Jonathan Daniel / Getty Images Sport / Getty

The Major League Baseball Players Association announced earlier this week that media members won't be allowed at the union's free-agent training camp in Bradenton, Fla., and it doesn't look like front-office executives are welcome at IMG Academy, either.

On Wednesday, a general manager's special assistant was asked to leave a workout of unsigned free agents, according to an anonymous club executive, who added that the individual was escorted off the premises.

"I cannot believe the players wouldn't want scouts at their workout to see who's in shape," the club executive told Ken Rosenthal of The Athletic.

Related: MLBPA director of communications resigns after 19 years

Official workouts at the camp - the first engineered by the players' union for unsigned free agents since 1995 - began Wednesday under the supervision of former Houston Astros manager Bo Porter, and the site is expected to remain open until March 4 (though, based on attendance, it could stay open until the end of the month).

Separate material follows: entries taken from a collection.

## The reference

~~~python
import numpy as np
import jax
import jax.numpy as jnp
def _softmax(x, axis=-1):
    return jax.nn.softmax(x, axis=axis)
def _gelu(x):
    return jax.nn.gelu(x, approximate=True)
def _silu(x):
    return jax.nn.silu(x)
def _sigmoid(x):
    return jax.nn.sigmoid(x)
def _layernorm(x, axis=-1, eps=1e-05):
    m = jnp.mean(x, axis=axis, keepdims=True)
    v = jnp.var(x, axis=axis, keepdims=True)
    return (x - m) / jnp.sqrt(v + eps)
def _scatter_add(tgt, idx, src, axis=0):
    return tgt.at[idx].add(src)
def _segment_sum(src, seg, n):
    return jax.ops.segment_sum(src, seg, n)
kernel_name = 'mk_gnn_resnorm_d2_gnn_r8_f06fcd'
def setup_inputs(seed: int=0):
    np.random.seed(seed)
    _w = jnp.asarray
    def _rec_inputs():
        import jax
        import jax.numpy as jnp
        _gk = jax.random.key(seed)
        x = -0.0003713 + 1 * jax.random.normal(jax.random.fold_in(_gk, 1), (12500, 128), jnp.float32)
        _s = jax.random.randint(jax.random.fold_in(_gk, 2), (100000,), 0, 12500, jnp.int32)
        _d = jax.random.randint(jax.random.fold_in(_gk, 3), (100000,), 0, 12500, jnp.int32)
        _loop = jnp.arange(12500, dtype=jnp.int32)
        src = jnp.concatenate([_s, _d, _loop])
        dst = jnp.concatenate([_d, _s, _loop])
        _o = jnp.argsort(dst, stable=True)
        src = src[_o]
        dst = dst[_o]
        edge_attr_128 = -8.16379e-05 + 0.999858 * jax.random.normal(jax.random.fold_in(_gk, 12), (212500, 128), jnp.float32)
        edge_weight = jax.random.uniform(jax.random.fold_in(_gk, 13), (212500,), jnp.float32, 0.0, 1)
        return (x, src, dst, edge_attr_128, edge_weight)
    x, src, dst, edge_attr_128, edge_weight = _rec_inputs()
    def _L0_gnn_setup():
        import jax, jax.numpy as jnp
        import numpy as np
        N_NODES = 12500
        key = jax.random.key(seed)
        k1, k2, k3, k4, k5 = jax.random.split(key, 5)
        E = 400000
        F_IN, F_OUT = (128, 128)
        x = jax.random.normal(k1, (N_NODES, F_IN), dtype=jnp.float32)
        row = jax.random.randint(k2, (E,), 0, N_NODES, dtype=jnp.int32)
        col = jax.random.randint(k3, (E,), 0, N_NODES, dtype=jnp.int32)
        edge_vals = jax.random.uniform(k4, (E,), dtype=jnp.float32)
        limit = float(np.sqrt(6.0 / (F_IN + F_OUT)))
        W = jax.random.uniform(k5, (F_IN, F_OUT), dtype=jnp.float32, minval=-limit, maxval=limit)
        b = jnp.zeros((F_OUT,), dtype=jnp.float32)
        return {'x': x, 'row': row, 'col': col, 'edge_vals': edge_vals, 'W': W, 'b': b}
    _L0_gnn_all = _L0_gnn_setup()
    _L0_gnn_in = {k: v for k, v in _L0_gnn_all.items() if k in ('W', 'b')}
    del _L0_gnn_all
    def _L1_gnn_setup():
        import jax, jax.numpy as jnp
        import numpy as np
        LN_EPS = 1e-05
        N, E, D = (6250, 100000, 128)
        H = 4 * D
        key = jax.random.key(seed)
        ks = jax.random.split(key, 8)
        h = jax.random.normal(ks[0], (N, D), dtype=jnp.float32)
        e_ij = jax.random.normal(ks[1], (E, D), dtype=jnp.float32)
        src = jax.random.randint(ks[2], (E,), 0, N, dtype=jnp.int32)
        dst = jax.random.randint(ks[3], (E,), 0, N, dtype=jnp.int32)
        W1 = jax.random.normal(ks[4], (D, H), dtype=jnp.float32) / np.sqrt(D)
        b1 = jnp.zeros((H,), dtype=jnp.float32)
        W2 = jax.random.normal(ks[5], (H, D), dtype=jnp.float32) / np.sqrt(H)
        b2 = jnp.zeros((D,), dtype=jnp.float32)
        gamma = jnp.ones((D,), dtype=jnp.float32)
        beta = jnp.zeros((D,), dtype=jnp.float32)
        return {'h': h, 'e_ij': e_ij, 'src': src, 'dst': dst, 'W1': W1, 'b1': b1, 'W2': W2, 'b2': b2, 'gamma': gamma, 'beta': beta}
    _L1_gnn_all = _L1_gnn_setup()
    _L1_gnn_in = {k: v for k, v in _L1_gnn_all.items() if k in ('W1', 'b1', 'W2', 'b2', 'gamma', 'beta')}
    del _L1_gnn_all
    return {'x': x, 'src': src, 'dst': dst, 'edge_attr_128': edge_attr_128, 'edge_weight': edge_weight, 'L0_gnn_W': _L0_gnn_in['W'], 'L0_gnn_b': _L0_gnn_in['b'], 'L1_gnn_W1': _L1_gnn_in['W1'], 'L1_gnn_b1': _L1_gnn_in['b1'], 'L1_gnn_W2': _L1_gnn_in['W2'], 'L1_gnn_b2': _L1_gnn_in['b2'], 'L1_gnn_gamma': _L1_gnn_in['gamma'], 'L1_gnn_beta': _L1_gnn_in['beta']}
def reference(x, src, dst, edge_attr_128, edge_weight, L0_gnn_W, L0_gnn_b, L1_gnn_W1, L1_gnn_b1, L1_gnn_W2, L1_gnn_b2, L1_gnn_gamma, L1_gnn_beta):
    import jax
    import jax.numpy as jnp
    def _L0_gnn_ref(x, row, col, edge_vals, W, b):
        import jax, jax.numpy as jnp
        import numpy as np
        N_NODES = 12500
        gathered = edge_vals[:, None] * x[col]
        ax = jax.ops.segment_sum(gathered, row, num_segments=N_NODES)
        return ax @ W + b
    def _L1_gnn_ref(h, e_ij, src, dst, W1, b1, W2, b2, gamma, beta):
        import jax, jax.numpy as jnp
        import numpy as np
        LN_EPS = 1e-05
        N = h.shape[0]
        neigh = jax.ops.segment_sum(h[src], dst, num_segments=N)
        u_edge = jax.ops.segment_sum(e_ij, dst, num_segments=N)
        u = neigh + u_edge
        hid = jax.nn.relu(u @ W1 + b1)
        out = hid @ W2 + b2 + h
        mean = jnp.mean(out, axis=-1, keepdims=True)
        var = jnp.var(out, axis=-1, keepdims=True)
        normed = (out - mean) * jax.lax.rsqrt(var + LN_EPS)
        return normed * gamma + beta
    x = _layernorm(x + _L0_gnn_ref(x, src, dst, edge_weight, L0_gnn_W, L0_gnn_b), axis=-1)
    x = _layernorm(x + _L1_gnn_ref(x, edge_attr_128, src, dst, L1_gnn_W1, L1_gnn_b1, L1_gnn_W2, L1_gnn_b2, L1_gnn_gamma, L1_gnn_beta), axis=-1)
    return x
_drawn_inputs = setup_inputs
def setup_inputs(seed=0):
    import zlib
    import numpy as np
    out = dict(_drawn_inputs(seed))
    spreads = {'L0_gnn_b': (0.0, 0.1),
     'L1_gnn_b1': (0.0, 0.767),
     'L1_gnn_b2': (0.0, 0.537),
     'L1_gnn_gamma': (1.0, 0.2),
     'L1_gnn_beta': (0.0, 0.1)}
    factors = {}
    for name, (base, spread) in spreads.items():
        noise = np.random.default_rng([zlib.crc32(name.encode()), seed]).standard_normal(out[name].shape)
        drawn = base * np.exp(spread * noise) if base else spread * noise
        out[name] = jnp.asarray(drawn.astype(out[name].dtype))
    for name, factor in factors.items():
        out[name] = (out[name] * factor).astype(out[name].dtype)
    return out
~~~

Currently, more than 100 free agents remain unsigned, and "upwards of about 30" major-league players were in attendance Wednesday, according to MLBPA executive director Tony Clark.

It's not clear which players are working out at the camp, though no Scott Boras clients - J.D. Martinez, Eric Hosmer, Jake Arrieta, Carlos Gonzalez, Carlos Gomez, and Greg Holland, for example - are expected to attend.

"The expectation is that some guys will come in later, some may drop off," Clark told Bill Shaikin of the Los Angeles Times. "Obviously, the hope is that there aren't any guys here in the very near future. It's unfortunate that we are providing the opportunity for guys to get themselves ready for the season, as a result of not having the opportunity to get to camp themselves."